Report created on May 26, 2026

Risk profile Info

4/7
Balanced
Less risk More risk

Diversification profile Info

3/5
Moderately Diversified
Less diversification More diversification

This portfolio is a simple four‑ETF, 100% equity mix built around broad global exposure plus value tilts. Half the allocation goes to a global all‑country index, creating a diversified core. Another 20% sits in a US large‑cap index, reinforcing the US weighting. The remaining 30% is split between developed and emerging markets value factor funds, which deliberately lean into cheaper‑priced stocks. Structurally, this is a straightforward, buy‑and‑hold style equity portfolio with no bonds or cash buffers. That clarity makes the behaviour easier to understand: it is designed to move with global stock markets, with an added twist from the value-tilted pieces that can cause it to behave differently from a plain index at times.

Growth Info

Over the measured period, €1,000 grew to about €1,782, a compound annual growth rate (CAGR) of 25.28%. CAGR is like average speed on a long drive, smoothing out bumps along the way. This comfortably outpaced both the US market and global market benchmarks, which delivered CAGRs of 21.91% and 20.85%. The portfolio’s worst peak‑to‑trough drop, or max drawdown, was -20.77%, similar to the benchmarks’ declines. The quick recovery within about five months suggests drawdowns, while sharp, have not been unusually prolonged. Only 27 trading days made up 90% of returns, underlining how a handful of strong days can drive overall performance and why staying invested has historically mattered.

Projection Info

The Monte Carlo projection uses past return and volatility patterns to simulate 1,000 possible future paths for the portfolio over 15 years. Think of it as running many “what if” weather forecasts for markets instead of just one straight-line prediction. The median outcome shows €1,000 potentially becoming about €2,760, with a central band from roughly €1,814 to €4,165. There’s also a wide possible range from around €923 to €7,802, reflecting that markets can deliver very different results over long stretches.

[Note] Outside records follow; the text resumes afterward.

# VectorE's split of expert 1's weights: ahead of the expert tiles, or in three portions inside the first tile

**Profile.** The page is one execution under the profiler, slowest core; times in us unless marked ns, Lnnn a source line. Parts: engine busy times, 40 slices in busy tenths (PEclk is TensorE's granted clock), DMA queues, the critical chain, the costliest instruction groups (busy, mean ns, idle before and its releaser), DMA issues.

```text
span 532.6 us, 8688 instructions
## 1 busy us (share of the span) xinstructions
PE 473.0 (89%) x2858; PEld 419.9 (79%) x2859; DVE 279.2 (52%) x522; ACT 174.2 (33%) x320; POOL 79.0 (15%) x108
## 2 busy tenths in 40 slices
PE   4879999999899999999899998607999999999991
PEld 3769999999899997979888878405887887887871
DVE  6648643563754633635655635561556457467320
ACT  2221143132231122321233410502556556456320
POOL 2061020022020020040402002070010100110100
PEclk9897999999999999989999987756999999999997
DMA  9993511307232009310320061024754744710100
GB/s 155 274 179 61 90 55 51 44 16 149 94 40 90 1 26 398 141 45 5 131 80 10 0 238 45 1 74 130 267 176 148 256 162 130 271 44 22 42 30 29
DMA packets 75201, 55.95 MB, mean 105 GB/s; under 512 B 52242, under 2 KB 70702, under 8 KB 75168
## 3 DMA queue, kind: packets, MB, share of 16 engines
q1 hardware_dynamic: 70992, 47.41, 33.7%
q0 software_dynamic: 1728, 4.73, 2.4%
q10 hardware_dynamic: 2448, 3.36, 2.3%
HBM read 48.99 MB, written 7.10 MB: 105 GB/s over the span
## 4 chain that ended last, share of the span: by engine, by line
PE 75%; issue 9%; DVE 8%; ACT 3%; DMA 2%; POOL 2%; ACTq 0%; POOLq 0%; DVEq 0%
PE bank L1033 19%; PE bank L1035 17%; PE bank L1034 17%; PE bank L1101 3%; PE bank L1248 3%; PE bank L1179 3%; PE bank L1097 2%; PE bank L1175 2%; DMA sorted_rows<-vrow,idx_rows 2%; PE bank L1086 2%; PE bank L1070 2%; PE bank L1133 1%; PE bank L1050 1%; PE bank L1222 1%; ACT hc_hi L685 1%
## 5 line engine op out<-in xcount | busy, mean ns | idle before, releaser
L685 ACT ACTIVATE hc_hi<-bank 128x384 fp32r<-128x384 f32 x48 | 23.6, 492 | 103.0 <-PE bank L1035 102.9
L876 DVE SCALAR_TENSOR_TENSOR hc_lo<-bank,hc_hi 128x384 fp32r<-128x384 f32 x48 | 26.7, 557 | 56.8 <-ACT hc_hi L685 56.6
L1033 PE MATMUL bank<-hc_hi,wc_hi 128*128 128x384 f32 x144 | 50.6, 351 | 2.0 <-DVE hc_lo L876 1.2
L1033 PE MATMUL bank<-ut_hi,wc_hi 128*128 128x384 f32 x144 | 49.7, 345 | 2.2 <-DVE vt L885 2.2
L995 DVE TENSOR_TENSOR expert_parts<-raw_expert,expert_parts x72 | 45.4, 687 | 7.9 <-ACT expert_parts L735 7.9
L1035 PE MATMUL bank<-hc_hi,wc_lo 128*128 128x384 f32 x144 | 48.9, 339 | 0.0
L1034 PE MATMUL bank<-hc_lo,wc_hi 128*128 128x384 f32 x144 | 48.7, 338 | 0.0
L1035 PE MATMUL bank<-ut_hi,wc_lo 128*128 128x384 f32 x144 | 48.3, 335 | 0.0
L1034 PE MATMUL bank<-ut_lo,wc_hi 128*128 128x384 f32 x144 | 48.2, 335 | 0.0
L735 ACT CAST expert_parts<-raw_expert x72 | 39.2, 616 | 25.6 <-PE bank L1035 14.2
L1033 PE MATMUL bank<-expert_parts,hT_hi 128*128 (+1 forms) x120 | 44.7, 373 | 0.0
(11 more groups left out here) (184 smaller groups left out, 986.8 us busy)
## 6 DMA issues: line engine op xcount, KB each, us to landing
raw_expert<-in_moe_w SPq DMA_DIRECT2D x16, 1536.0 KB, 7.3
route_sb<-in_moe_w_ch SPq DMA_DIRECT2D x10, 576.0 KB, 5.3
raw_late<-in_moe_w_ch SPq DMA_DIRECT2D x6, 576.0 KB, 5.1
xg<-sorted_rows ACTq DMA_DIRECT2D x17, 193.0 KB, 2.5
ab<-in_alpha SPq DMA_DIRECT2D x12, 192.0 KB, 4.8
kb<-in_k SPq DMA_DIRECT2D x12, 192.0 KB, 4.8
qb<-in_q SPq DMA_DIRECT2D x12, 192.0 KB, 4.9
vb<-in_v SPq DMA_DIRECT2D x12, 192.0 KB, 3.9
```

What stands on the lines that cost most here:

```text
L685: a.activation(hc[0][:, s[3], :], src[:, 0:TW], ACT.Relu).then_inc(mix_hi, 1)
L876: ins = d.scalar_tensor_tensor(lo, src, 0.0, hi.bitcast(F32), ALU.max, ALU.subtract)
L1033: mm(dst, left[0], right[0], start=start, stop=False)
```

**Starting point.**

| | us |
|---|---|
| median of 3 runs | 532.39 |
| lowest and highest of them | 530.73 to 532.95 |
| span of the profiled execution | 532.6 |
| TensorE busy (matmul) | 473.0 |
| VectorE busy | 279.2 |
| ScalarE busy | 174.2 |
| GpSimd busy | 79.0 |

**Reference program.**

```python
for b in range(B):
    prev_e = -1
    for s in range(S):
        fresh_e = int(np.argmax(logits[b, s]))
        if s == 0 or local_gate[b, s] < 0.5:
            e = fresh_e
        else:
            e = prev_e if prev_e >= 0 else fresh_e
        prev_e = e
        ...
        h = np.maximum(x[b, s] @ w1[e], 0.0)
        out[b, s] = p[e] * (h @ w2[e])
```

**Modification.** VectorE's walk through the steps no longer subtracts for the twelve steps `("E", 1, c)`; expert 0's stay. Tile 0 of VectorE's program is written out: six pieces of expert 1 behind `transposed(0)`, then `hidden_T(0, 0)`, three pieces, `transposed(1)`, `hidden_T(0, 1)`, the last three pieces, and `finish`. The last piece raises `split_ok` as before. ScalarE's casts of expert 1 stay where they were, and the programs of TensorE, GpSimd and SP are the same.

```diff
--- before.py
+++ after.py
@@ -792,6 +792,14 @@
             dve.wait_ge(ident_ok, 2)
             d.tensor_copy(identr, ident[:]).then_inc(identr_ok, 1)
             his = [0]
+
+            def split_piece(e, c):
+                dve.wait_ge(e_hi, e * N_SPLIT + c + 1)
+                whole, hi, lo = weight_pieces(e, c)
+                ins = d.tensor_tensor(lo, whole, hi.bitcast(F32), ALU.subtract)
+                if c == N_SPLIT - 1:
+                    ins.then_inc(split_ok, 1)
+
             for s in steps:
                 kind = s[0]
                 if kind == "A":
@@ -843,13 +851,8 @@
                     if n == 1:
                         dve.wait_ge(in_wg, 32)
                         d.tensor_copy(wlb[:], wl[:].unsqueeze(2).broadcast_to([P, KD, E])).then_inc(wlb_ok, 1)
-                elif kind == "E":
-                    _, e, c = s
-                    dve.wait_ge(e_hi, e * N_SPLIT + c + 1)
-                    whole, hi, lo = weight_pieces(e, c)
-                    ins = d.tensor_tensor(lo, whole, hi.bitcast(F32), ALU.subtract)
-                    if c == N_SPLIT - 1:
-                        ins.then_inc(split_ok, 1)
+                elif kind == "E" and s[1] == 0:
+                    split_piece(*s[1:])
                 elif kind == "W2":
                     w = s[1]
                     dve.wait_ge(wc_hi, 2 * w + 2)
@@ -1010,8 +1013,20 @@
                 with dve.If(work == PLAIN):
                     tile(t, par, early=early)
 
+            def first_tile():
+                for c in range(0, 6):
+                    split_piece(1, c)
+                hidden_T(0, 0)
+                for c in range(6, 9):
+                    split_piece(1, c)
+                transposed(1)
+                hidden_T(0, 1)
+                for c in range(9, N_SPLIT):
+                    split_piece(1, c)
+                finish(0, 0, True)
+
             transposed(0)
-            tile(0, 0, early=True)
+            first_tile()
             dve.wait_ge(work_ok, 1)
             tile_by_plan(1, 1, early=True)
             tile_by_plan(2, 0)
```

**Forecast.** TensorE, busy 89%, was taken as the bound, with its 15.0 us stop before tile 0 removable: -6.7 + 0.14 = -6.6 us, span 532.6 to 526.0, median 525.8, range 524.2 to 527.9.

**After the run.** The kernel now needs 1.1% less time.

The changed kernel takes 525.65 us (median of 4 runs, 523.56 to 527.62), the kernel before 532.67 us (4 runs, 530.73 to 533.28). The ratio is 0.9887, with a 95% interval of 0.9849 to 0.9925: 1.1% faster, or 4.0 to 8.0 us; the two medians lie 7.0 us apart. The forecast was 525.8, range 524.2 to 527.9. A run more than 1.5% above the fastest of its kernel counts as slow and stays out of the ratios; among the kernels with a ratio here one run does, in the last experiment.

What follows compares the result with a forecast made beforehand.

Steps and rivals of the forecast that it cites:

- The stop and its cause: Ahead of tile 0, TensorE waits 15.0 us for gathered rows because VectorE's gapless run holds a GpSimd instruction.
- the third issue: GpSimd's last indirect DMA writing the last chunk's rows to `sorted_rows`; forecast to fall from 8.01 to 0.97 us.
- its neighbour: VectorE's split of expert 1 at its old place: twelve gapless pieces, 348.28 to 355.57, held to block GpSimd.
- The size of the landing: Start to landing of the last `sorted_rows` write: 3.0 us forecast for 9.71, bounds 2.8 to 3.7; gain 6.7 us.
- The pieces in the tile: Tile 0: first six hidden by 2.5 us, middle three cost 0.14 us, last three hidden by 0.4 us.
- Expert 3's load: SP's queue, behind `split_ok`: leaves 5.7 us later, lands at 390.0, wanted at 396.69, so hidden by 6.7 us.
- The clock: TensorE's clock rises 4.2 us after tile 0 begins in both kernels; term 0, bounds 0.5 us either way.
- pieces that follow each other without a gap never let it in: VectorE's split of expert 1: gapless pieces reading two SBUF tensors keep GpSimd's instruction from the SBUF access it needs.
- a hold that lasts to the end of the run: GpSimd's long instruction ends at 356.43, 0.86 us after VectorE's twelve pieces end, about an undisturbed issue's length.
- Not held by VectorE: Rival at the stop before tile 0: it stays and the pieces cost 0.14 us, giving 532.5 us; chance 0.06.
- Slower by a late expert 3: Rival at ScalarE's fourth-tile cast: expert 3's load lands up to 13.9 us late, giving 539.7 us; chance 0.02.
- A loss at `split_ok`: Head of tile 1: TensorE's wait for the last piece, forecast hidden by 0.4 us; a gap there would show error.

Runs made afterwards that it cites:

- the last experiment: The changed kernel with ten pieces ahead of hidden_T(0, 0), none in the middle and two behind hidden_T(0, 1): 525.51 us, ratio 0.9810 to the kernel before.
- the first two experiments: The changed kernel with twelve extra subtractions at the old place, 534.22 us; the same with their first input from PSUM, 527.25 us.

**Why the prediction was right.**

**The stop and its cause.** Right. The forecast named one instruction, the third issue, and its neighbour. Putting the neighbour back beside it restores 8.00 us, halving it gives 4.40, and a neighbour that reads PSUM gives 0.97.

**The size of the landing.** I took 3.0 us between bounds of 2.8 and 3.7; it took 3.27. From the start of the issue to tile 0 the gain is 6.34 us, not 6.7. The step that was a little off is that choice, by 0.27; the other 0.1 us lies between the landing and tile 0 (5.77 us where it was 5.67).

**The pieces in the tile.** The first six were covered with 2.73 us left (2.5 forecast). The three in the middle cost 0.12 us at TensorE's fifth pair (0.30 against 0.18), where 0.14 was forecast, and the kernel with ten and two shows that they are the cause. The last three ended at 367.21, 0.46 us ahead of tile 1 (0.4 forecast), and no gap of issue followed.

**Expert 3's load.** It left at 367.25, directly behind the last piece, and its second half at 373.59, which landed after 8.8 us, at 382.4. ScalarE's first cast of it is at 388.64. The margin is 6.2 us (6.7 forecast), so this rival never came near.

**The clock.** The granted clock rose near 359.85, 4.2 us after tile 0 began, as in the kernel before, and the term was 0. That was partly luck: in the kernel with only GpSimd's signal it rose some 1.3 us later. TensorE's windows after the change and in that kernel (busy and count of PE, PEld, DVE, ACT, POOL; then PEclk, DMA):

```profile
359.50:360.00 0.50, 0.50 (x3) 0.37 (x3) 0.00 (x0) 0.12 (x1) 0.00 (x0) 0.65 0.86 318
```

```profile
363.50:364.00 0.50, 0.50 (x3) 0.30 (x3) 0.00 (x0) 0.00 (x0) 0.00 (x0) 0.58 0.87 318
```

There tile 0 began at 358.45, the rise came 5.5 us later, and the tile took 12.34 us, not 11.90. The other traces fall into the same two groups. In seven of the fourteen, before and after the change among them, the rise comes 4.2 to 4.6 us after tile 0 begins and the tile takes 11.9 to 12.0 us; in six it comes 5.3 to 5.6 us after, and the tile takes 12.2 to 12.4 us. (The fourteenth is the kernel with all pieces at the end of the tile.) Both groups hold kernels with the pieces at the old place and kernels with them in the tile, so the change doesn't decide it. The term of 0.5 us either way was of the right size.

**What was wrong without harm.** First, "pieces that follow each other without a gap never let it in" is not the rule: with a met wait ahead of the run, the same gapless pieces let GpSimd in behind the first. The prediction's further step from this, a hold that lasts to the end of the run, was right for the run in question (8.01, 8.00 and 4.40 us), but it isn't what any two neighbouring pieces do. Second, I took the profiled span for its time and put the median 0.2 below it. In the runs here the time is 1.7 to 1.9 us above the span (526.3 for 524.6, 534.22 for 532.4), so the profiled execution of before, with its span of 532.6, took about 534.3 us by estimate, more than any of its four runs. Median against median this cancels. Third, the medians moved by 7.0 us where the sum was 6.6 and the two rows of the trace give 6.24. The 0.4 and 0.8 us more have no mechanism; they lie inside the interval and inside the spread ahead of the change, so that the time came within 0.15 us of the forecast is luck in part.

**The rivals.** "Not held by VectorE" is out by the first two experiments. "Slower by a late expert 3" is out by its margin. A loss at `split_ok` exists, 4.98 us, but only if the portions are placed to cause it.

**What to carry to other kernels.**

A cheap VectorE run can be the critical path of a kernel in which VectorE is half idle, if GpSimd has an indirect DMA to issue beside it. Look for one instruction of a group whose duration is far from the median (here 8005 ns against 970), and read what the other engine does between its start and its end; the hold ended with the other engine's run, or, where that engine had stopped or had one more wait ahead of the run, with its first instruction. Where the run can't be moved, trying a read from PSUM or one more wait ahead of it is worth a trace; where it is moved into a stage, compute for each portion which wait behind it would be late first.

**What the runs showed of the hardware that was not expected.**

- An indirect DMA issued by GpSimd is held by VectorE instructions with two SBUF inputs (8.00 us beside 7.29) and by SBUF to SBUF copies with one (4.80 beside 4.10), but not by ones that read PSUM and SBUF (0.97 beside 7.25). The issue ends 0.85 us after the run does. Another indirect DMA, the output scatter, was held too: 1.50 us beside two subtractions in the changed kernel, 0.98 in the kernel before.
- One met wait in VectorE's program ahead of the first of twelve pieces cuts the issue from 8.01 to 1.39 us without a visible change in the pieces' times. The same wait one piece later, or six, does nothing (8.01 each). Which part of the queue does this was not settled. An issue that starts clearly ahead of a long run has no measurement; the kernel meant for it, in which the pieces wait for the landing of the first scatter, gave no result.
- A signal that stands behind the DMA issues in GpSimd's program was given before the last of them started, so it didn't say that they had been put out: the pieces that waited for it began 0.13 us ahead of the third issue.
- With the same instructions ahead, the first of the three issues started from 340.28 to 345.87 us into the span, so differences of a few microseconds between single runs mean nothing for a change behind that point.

An overall simulated annualised return of 8.08% is more modest than the recent historical CAGR, illustrating that past high returns do not automatically continue and that future outcomes can vary a lot.

Asset classes Info

  • Stocks
    100%

All holdings in this portfolio are equity ETFs, so the asset class split is a clean 100% stocks and 0% bonds or alternatives. That makes the overall risk profile directly tied to share market movements, without the dampening effect that bonds or cash can provide in downturns. From a diversification point of view, the portfolio spreads risk within equities across many companies and countries, but does not diversify across different asset classes. Many broad “balanced” reference portfolios mix equities and bonds; in contrast, this structure behaves more like a pure growth engine, which historically offers higher potential returns but also more pronounced ups and downs along the way.

Sectors Info

  • Technology
    34%
  • Financials
    15%
  • Industrials
    9%
  • Consumer Discretionary
    9%
  • Telecommunications
    8%
  • Health Care
    7%
  • Energy
    5%
  • Consumer Staples
    4%
  • Basic Materials
    4%
  • Utilities
    2%
  • Real Estate
    2%

Sector exposure is clearly tilted toward technology at 34%, with the next largest areas being financials at 15% and industrials and consumer discretionary at 9% each. This is somewhat tech‑heavier than many global benchmarks, where technology is large but not always this dominant. A tech‑heavy profile can benefit strongly when innovation and digital platforms lead market gains, but it may feel sharper swings during periods of rising interest rates or when sentiment turns against growth‑oriented businesses. The presence of more defensive areas like health care, consumer staples, and utilities, though smaller, still offers some balance by providing exposure to sectors that often behave differently across economic cycles.

Regions Info

  • North America
    62%
  • Europe Developed
    12%
  • Asia Developed
    10%
  • Asia Emerging
    6%
  • Japan
    6%
  • Latin America
    2%
  • Africa/Middle East
    1%
  • Australasia
    1%

Geographically, the portfolio leans strongly into North America at 62%, compared with many global indices where the US is also dominant but sometimes a little lower. Europe developed at 12% and Asia developed at 10% provide additional anchors, while Japan and emerging regions add further spread. Exposure to Asia emerging (6%), Latin America (2%), and Africa/Middle East (1%) offers a foothold in faster‑growing but more volatile markets. Overall, this mirrors the common global pattern of US leadership with meaningful, though smaller, weights elsewhere. That alignment with global market weights supports broad diversification, while still accepting that a lot of portfolio behaviour will be driven by what happens in the US.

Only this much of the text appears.